The Osborne 1 came with nearly $1500 worth of programs: WordStar, SuperCalc,
BASIC, and a slew of CP/M utilities.
Business
was looking good until Osborne preannounced its next version while sitting on a
warehouse full of Osborne 1S. Oops. Reorganization under Chapter 11 followed
soon thereafter.
·
Xerox
Star
This is
the system that launched a thousand innovations in 1981. The work of some of
the best people at Xerox PARC (Palo Alto Research Center) went into it. Several
of these - the mouse and a desktop GUI with icons - showed up two years later
in Apple`s Lisa and Macintosh computers. The Star wasn't what you would call a
commercial success, however. The main problem seemed to be how much it cost. It
would be nice to believe that someone shifted a decimal point somewhere: The
pricing started at $50,000.
·
IBM
PC
Irony of
ironies that someone at mainframe-centric IBM recognized the business potential
in personal computers. The result was in 1981 landmark announcement of the IBM
PC. Thanks to an open architecture, IBM's clout, and Lotus 1-2-3 (announced one
year later), the PC and its progeny made business micros legitimate and
transformed the personal computer world.
The PC
used Intel`s 16-bit 8088, and for $3000, it came with 64 KB of RAM and a 51/4-inch
floppy drive. The printer adapter and monochrome monitor were extras, as was
the color graphics adapter.
·
Compaq
Portable
Compaq's
Portable almost single-handedly created the PC clone market. Although that was
about all you could do with it single-handedly - it weighed a ton.

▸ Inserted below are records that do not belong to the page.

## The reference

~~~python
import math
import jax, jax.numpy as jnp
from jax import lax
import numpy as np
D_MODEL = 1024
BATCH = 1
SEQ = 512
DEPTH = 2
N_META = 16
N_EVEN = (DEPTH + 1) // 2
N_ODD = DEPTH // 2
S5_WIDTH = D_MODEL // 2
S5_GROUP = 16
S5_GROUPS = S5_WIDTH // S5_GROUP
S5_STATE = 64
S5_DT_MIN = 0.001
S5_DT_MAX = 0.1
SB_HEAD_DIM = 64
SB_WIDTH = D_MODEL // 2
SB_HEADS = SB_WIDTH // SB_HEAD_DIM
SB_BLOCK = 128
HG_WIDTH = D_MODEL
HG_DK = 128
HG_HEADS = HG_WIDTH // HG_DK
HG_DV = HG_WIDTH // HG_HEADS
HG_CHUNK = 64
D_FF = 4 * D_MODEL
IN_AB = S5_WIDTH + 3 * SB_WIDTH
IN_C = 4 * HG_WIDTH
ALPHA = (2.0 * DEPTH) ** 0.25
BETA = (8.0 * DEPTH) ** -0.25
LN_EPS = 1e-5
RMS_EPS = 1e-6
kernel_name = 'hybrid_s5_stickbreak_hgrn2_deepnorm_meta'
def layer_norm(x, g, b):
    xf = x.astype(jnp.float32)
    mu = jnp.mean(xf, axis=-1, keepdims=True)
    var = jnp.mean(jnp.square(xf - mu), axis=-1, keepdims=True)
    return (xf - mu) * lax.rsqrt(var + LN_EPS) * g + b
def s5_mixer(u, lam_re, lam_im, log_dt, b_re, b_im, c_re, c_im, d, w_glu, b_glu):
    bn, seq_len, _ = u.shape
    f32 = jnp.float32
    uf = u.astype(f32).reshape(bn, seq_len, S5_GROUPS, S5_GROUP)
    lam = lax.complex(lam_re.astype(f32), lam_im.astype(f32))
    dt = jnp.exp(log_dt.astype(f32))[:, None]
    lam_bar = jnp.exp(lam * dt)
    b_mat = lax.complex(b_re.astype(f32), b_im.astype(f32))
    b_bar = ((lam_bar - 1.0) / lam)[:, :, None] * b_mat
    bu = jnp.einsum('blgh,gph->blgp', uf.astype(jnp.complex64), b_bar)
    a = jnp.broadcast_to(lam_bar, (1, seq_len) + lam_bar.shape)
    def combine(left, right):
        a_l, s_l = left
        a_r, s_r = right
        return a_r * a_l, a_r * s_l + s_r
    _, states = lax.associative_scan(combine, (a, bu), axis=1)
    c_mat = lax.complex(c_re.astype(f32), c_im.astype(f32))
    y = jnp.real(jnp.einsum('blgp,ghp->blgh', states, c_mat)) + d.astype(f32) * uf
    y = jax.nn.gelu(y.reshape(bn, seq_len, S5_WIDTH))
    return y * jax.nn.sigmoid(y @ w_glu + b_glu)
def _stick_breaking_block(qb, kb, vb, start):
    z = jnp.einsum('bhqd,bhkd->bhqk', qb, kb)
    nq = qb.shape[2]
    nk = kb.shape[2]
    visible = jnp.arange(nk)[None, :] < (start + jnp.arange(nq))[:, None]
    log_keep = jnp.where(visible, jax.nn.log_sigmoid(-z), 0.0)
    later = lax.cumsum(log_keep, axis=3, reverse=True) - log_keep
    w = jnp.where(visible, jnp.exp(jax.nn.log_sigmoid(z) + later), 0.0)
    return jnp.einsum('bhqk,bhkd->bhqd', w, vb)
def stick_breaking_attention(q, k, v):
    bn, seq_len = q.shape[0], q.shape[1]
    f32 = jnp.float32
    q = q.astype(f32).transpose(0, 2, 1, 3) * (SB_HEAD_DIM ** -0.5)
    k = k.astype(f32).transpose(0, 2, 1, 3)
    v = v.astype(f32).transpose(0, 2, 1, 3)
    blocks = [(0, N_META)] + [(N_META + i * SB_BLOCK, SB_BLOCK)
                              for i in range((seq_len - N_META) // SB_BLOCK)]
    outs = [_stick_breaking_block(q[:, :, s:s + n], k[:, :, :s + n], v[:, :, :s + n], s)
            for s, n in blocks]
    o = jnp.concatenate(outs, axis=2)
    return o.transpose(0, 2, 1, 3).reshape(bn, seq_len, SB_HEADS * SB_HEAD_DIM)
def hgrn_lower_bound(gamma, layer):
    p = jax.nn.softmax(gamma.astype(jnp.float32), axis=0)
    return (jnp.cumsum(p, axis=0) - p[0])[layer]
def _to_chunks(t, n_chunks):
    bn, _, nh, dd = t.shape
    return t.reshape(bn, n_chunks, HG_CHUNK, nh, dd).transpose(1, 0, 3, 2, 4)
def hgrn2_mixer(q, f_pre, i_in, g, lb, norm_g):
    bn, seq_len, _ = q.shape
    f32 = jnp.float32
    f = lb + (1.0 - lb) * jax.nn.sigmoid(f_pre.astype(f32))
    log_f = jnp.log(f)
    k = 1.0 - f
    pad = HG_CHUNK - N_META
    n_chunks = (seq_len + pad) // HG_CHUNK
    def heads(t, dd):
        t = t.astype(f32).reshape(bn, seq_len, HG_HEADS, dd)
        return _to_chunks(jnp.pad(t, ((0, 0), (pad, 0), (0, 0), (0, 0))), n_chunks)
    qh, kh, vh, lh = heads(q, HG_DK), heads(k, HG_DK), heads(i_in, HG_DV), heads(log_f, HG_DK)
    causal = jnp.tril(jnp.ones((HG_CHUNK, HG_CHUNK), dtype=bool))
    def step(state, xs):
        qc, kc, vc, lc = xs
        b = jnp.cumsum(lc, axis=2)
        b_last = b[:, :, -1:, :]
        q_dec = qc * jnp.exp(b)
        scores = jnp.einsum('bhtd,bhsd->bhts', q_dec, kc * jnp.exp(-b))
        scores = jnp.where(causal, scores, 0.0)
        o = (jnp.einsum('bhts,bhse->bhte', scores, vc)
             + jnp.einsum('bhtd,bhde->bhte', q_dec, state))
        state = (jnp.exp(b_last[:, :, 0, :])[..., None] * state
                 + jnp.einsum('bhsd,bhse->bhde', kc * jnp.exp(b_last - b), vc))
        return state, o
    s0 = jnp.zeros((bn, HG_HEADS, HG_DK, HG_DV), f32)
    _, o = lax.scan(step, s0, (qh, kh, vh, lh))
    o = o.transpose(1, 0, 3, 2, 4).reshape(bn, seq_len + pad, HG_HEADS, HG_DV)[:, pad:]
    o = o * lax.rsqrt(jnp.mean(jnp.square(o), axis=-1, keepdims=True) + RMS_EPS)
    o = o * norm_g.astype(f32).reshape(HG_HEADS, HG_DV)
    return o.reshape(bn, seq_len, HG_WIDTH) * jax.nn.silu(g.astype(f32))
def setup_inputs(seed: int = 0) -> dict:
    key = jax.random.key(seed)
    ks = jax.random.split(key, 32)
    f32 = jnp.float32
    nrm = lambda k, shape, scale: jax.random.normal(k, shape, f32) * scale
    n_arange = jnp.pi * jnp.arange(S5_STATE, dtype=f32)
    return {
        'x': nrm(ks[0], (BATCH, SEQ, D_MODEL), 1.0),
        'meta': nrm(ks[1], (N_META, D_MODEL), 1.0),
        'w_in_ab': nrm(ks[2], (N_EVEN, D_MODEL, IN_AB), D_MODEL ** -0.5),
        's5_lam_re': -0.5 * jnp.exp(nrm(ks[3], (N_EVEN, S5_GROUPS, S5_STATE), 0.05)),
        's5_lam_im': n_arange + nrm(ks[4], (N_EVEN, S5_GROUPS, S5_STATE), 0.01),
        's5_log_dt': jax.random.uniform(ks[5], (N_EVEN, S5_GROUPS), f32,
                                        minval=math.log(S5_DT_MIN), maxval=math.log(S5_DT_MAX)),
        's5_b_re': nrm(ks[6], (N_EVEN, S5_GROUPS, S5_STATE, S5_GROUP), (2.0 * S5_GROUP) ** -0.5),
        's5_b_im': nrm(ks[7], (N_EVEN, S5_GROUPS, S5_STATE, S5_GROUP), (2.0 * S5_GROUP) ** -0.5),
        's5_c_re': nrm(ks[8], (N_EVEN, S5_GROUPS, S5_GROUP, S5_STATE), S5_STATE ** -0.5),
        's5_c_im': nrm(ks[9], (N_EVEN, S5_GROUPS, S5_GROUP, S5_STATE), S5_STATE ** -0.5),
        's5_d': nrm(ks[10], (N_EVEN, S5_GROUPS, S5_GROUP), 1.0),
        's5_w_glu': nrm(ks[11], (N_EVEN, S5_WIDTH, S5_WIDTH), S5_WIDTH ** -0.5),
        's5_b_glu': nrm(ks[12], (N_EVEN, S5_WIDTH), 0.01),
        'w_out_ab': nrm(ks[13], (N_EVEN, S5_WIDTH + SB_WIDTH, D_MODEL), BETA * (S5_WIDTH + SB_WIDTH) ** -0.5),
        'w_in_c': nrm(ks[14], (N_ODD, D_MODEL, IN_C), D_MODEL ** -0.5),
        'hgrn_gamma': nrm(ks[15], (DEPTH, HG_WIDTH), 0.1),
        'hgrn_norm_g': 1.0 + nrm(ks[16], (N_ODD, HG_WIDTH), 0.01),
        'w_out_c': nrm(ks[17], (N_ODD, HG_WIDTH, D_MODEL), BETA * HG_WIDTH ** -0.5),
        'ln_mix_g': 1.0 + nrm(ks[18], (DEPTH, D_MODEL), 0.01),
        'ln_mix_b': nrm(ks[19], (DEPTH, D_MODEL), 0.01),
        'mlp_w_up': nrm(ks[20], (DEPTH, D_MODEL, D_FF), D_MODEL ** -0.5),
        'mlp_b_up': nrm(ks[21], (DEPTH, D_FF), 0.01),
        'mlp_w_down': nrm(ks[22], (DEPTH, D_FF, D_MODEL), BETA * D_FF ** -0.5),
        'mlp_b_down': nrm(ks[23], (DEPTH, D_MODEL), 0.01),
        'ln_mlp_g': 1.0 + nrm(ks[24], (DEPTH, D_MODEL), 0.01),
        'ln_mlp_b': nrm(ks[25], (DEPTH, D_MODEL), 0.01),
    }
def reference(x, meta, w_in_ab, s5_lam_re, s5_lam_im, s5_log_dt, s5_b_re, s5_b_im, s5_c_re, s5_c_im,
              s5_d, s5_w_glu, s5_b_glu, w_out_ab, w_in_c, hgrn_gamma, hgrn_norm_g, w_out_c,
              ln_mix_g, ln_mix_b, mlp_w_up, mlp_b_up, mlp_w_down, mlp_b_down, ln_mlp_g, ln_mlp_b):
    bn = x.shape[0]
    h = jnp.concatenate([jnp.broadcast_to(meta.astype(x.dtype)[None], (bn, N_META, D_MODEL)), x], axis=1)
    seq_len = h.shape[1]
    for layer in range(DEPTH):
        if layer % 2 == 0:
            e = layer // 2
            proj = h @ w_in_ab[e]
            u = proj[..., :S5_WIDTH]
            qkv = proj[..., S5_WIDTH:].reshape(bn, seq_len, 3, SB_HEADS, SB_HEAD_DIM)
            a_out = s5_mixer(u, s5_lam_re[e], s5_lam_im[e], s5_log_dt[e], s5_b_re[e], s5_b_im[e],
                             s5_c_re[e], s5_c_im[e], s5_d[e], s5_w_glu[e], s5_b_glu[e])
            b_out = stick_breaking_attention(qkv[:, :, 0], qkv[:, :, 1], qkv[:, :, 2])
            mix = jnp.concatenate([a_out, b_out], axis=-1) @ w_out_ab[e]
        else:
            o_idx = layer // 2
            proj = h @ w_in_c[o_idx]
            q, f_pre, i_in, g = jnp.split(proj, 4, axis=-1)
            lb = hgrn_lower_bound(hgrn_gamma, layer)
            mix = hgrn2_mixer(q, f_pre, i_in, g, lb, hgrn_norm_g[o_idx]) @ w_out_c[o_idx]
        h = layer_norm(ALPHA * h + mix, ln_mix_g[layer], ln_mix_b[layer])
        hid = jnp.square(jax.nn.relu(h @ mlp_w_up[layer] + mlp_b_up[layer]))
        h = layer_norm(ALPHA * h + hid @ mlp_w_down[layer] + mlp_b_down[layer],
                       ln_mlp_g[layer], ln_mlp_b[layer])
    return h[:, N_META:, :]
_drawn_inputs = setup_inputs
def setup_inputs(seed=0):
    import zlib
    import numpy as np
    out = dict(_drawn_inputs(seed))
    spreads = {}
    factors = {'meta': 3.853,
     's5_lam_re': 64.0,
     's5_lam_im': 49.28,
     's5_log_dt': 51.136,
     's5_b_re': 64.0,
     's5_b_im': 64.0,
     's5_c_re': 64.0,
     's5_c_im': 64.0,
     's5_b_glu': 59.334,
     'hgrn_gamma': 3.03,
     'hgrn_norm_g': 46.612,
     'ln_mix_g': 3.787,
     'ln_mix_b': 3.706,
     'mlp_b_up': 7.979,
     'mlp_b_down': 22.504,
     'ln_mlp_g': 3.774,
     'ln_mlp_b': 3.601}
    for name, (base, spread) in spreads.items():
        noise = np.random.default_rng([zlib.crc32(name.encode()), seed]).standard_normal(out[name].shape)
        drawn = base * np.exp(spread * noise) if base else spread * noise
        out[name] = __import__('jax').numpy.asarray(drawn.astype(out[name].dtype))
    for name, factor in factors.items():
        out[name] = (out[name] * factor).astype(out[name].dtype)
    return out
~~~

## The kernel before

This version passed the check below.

Columbia
Data Products just preceded Compaq that year with the first true IBM PC clone
but didn't survive. It was Compaq's quickly gained reputation for engineering
and quality, and its essentially 100 percent IBM compatibility
(reverse-engineering, of course), that legitimized the clone market. But was it
really designed on a napkin?
·
Radio
Shack TRS-80 Model 100
Years
before PC-compatible subnotebook computers, Radio Shack came out with a
book-size portable with a combination of features, battery life, weight, and
price that is still unbeatable. (Of course, the Z80-based Model 100 didn't have
to run Windows.)
The $800
Model 100 had only an 8-row by 40-column reflective LCD (large at the time) but
supplied ROM-based applications (including text editor, communications program,
and BASIC interpreter), a built-in modem, I/O ports, nonvolatile RAM, and a
great keyboard. Wieghing under 4 pounds, and with a battery life measured in
weeks (on four AA batteries), the Model 100 quickly became the first popular
laptop, especially among journalists.
With its
battery-backed RAM, the Model 100 was always in standby mode, ready to take
notes, write a report, or go on-line. NEC`s PC 8201 was essentially the same
Kyocera-manufectured system.
·
Apple
Macintosh
Whether
you saw it as a seductive invitation to personal computing or a cop-out to
wimps who were afraid of a command line, Apple`s Macintosh and its GUI
generated even more excitement than the IBM PC. Apple`s R&D people were
inspired by critical ideas from Xerox PARK (and practiced on Apple`s Lisa) but
added many of their own ideas to create a polished product that changed the way
people use computers.
The
original Macintosh used Motorola's 16-bit 68000 microprocessor. At $2495, the
system offered a built-in-high-resolution monochrome display, the Mac OS, and a
single-button mouse. With only 128 KB of RAM, the Mac was underpowered at
first. But Apple included some key applications that made the Macintosh
immediately useful. (It was MacPaint that finally showed people what a mouse is
good for.)
·
IBM
AT
George
Orwell didn't foresee the AT in 1984. Maybe it was because Big Blue, not Big
Brother, was playing its cards close to its chest. The IBM AT set new standards
for performance and storage capacity. Intel`s blazingly fast 286 CPU running at
6 MHz and 16-bit bus structure gave the AT several times the performance of
previous IBM systems. Hard drive capacity doubled from 10 MB to 20 MB (41 MB if
you installed two drives - just donut ask how they did the math), and the cost
per megabyte dropped dramatically.
New
16-bit expansion slots meant new (and faster) expansion cards but maintained
downward compatibility with old 8-bit cards. These hardware changes and new
high-density 1.2-MB floppy drives meant a new version of PC-DOS (the dreaded
3.0).
The
price for an AT with 512 KB of RAM, a serial/parallel adapter, a high-density
floppy drive, and a 20-MB hard drive was well over $5000 - but much less than
what the pundits expected.
·
Commondore
Amiga 1000
The
Amiga introduced the world to multimedia. Although it cost only $1200, the
68000-based Amiga 1000 did graphics, sound, and video well enough that many
broadcast professionals adopted it for special effects. Its sophisticated
multimedia hardware design was complex for a personal computer, as was its
multitasking, windowing OS.
·
Compaq
Deskrpo 386
While
IBM was busy developing (would "wasting time on" be a better phrase?)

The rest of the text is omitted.